Remix.run Logo
alanfranz 3 days ago

I think it’s an old analogy, and a good one. LLMs are for knowledge what mp3s were for audio.

This was widely discussed in the past years as well.

cush 2 days ago | parent | next [-]

It's a terrible analogy because LLMs are already for audio what LLMs are for audio. You can use LLMs to create new songs and sounds. Encyclopedias don't create new songs.

simonw 3 days ago | parent | prev [-]

The older analogy was to JPEG compression - I linked to that in my post (the Ted Chiang link). https://www.newyorker.com/tech/annals-of-technology/chatgpt-...

saberience 3 days ago | parent [-]

This analogy has been used for machine learning since way before ChatGPT, my co workers and I were discussing this idea but for LSTM models in roughly 2018.

What’s old is new again.

simonw 3 days ago | parent [-]

Are you talking about lossy compression or a lossy encyclopedia?

saberience 3 days ago | parent [-]

I work in the AI field and I've heard every analogy possible for LLMs since ChatGPT was released, including many variants of Encylopedias (Grolier/Encarta etc), although, analogies to encyclopedias have always been (for me) quite limited as encyclopedias are just static data-stores and also are riddled with errors and out of date (just like LLMs). LLMs however can provide output which is completely novel and has never been seen before.

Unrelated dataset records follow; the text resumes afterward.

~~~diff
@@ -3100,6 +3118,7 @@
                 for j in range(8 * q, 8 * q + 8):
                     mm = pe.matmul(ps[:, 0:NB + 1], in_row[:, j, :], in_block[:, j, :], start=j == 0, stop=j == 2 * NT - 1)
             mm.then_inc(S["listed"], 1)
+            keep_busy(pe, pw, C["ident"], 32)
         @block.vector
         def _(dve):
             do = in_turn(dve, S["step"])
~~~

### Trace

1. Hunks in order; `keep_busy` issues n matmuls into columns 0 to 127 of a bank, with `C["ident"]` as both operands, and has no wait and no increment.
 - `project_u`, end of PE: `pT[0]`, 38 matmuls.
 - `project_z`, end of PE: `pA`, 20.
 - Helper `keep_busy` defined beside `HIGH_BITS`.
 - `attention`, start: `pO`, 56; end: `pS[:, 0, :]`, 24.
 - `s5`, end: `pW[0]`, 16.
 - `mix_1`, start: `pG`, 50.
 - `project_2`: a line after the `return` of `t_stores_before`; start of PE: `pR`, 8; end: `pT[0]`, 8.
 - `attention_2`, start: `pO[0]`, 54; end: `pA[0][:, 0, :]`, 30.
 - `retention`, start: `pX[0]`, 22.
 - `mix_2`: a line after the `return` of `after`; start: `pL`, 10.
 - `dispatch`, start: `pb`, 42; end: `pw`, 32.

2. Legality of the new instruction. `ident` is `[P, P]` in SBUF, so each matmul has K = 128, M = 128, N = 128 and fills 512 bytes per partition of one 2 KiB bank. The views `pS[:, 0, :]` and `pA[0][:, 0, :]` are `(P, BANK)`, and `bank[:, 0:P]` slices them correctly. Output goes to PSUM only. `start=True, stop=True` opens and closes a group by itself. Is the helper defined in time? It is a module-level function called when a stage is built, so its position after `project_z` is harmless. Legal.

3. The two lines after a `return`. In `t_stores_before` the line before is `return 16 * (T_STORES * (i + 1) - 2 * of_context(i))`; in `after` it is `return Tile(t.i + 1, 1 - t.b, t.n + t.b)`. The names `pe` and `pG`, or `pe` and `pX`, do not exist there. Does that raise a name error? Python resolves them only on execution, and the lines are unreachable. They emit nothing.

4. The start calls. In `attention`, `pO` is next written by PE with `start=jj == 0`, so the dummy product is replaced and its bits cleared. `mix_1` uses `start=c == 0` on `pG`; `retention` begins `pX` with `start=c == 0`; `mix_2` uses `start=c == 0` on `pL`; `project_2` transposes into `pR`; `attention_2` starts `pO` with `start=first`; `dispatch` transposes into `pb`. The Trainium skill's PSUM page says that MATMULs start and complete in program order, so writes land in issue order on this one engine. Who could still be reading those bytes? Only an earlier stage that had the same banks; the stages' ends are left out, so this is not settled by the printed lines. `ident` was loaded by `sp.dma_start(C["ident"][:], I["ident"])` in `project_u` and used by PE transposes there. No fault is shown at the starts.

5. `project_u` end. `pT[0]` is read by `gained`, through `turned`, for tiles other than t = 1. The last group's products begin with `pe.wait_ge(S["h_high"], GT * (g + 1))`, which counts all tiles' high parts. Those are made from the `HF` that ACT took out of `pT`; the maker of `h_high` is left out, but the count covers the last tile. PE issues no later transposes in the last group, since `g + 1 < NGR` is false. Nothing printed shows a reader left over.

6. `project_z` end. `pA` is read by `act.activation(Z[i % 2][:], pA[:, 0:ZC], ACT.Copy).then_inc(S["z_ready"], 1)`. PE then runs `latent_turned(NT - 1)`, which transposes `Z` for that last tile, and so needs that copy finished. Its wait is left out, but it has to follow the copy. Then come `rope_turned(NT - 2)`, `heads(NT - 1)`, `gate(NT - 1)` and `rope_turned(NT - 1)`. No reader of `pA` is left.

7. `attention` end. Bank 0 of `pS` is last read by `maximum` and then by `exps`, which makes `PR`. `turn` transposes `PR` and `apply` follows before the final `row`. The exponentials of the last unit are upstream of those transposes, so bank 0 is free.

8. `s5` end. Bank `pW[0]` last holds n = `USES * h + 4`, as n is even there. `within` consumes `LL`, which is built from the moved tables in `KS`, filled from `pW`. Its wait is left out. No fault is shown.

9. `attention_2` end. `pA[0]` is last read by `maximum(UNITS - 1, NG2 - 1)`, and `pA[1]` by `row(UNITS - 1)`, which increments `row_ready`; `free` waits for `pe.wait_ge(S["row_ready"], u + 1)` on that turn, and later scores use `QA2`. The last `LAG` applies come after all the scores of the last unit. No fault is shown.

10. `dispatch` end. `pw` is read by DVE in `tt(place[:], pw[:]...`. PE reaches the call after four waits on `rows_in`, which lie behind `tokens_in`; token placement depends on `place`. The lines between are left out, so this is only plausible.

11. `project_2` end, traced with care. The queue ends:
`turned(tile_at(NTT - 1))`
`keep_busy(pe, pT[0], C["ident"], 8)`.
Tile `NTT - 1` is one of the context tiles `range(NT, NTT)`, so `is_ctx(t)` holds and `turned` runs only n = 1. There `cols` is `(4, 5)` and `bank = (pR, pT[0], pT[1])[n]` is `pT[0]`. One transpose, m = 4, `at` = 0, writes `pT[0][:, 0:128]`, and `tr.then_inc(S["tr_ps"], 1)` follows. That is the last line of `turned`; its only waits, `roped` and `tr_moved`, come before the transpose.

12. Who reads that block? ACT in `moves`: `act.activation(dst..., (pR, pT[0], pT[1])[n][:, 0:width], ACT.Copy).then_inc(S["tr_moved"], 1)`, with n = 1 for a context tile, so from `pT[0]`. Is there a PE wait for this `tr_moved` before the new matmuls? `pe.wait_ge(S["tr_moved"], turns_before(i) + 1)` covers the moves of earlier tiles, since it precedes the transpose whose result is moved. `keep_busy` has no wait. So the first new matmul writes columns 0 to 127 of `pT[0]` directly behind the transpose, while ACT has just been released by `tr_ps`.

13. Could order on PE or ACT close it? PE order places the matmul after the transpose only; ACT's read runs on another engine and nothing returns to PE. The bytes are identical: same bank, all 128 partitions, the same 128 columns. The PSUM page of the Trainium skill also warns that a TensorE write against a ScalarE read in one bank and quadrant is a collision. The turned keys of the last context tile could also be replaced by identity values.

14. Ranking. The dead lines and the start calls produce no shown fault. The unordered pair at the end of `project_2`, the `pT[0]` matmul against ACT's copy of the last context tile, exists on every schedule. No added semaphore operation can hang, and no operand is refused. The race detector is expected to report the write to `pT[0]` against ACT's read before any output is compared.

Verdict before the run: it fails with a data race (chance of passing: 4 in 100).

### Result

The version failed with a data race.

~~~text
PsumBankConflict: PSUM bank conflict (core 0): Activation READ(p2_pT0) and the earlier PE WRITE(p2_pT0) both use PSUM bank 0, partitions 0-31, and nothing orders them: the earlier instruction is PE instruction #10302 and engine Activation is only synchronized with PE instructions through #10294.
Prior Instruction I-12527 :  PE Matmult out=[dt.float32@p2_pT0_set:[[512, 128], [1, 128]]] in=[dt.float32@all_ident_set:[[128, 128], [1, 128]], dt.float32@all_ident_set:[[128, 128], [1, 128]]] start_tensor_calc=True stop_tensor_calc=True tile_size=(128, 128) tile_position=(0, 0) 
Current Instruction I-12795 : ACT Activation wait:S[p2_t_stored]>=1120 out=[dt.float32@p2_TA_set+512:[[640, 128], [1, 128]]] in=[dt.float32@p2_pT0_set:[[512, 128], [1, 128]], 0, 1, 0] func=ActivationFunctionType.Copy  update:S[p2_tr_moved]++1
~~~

Pre LLMs we had already been working on content generation using prior tech, including texture generation pre diffusion models and voice generation (although it sounded terrible). At my company we spent hours discussing the difference between various data compression algorithms and ML techniques/model architectures and what was happening inside ML models and also, inside our brains! But even then we didn't think anything we were discussing was novel at all, these ideas were (and still are) obvious.

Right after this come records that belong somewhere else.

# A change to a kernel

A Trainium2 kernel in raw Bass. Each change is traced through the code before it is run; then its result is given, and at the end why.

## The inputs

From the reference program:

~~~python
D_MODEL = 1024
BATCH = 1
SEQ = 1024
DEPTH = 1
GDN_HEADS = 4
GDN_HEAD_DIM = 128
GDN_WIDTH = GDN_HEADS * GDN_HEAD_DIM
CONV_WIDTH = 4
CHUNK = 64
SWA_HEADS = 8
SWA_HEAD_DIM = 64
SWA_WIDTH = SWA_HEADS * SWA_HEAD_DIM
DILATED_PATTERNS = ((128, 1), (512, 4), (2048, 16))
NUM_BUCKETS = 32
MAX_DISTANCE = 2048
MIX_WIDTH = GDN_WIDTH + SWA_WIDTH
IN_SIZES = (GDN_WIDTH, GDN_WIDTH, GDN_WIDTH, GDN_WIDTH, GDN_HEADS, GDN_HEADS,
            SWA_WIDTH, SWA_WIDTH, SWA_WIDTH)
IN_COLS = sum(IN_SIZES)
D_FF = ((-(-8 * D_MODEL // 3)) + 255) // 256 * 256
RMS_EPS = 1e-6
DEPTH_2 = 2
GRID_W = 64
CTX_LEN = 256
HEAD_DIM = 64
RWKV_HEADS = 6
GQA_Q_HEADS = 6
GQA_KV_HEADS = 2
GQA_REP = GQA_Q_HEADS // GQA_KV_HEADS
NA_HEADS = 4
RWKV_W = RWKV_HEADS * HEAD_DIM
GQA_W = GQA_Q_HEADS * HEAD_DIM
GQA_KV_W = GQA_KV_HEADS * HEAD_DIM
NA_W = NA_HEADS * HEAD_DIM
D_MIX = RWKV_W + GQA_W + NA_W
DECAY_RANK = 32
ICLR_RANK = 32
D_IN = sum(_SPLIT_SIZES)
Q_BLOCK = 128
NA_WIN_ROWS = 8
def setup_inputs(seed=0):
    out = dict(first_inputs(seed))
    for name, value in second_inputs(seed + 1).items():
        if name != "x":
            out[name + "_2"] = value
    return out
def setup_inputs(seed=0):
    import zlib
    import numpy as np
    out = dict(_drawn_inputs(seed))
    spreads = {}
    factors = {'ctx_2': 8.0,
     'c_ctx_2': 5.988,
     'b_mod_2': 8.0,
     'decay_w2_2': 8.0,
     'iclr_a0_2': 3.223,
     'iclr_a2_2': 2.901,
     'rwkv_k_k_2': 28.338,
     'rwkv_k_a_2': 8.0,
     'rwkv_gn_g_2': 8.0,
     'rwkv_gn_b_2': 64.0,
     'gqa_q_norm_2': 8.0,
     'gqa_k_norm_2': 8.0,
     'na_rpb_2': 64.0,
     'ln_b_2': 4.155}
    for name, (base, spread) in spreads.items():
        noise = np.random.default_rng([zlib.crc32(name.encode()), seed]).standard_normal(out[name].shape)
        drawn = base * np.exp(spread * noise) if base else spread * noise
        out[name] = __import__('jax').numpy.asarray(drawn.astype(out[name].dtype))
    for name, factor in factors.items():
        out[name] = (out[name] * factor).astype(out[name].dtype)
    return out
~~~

Anyway, back on the topic, of the LLM as encyclopedia, you can USE an LLM for encyclopedia-like workloads, and in some cases it is better or worse than an actual encyclopedia. But in the end, encyclopedias are written by flawed humans just like all the data that went into training the LLM was written by flawed humans. Both encyclopedias and LLMs are flawed and in different ways, but LLMs at least can do new things.

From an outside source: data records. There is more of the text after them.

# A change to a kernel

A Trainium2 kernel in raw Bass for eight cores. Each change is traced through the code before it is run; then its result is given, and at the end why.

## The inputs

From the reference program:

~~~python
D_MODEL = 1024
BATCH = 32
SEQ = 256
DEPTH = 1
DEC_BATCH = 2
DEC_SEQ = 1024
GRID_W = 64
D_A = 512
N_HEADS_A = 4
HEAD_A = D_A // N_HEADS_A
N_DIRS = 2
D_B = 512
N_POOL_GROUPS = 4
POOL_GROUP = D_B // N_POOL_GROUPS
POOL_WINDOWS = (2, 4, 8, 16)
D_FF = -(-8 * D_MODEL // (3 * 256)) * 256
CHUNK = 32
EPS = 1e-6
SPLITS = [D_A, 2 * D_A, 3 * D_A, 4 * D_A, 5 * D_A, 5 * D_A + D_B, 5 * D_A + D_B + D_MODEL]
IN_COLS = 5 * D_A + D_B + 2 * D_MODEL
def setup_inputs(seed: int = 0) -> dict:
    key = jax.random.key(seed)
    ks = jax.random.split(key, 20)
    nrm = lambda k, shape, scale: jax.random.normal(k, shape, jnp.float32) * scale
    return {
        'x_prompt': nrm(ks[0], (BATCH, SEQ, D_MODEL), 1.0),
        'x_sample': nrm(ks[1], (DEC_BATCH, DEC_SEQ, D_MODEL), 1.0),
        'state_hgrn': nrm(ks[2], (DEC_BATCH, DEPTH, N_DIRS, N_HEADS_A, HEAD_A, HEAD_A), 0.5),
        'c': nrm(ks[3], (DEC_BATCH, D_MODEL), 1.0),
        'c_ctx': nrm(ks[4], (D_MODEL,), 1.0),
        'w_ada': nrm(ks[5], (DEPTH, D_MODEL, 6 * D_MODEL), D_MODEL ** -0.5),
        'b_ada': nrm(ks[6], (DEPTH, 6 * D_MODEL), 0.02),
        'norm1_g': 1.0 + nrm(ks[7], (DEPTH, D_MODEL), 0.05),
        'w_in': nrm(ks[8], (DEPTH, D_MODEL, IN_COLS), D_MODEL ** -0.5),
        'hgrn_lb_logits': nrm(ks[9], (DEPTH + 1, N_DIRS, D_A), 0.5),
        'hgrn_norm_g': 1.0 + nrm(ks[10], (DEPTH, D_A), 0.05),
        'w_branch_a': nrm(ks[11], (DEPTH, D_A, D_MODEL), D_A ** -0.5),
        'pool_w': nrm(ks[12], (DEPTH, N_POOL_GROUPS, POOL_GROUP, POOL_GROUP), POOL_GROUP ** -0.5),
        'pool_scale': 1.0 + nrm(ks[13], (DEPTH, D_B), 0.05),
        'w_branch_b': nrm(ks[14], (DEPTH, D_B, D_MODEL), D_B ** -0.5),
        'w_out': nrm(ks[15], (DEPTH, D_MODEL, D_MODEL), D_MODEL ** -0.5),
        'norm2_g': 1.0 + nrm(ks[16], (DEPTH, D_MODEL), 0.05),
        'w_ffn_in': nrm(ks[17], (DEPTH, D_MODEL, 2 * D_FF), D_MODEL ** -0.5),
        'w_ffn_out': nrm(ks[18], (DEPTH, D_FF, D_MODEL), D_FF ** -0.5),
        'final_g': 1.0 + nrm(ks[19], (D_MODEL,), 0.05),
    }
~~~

I actually think a better analogy to an LLM is to the human brain than an encyclopedia, lossy or not. I think we massively overrate our brains and underrate LLMs. The older I've gotten the more I realize the vast majority of people talk absolute rubbish most of the time, exaggerate their knowledge, spout "truths" which are totally inaccurate, and fake it till they make it throughout most of their life. If you were fact checking the entire population on everything they said on a day to day basis, I think the level of "hallucination" would be much higher than Claude Opus 4.1. That is, I think our level of scrutiny is MUCH higher for LLMs than it is for our friends and co-workers. We tend to assume that if another human says something to us like "New York has a higher level of crime than Buenos Aires", we take them at face level usually, due to various psychological and social priming. But we fact check our LLMs on statements such as these.

simonw 2 days ago | parent [-]

My analogy isn't up an encyclopedia, it's to a "lossy encyclopedia" - I don't think an encyclopedia analogy is valid precisely because LLMs don't have perfect factual recall.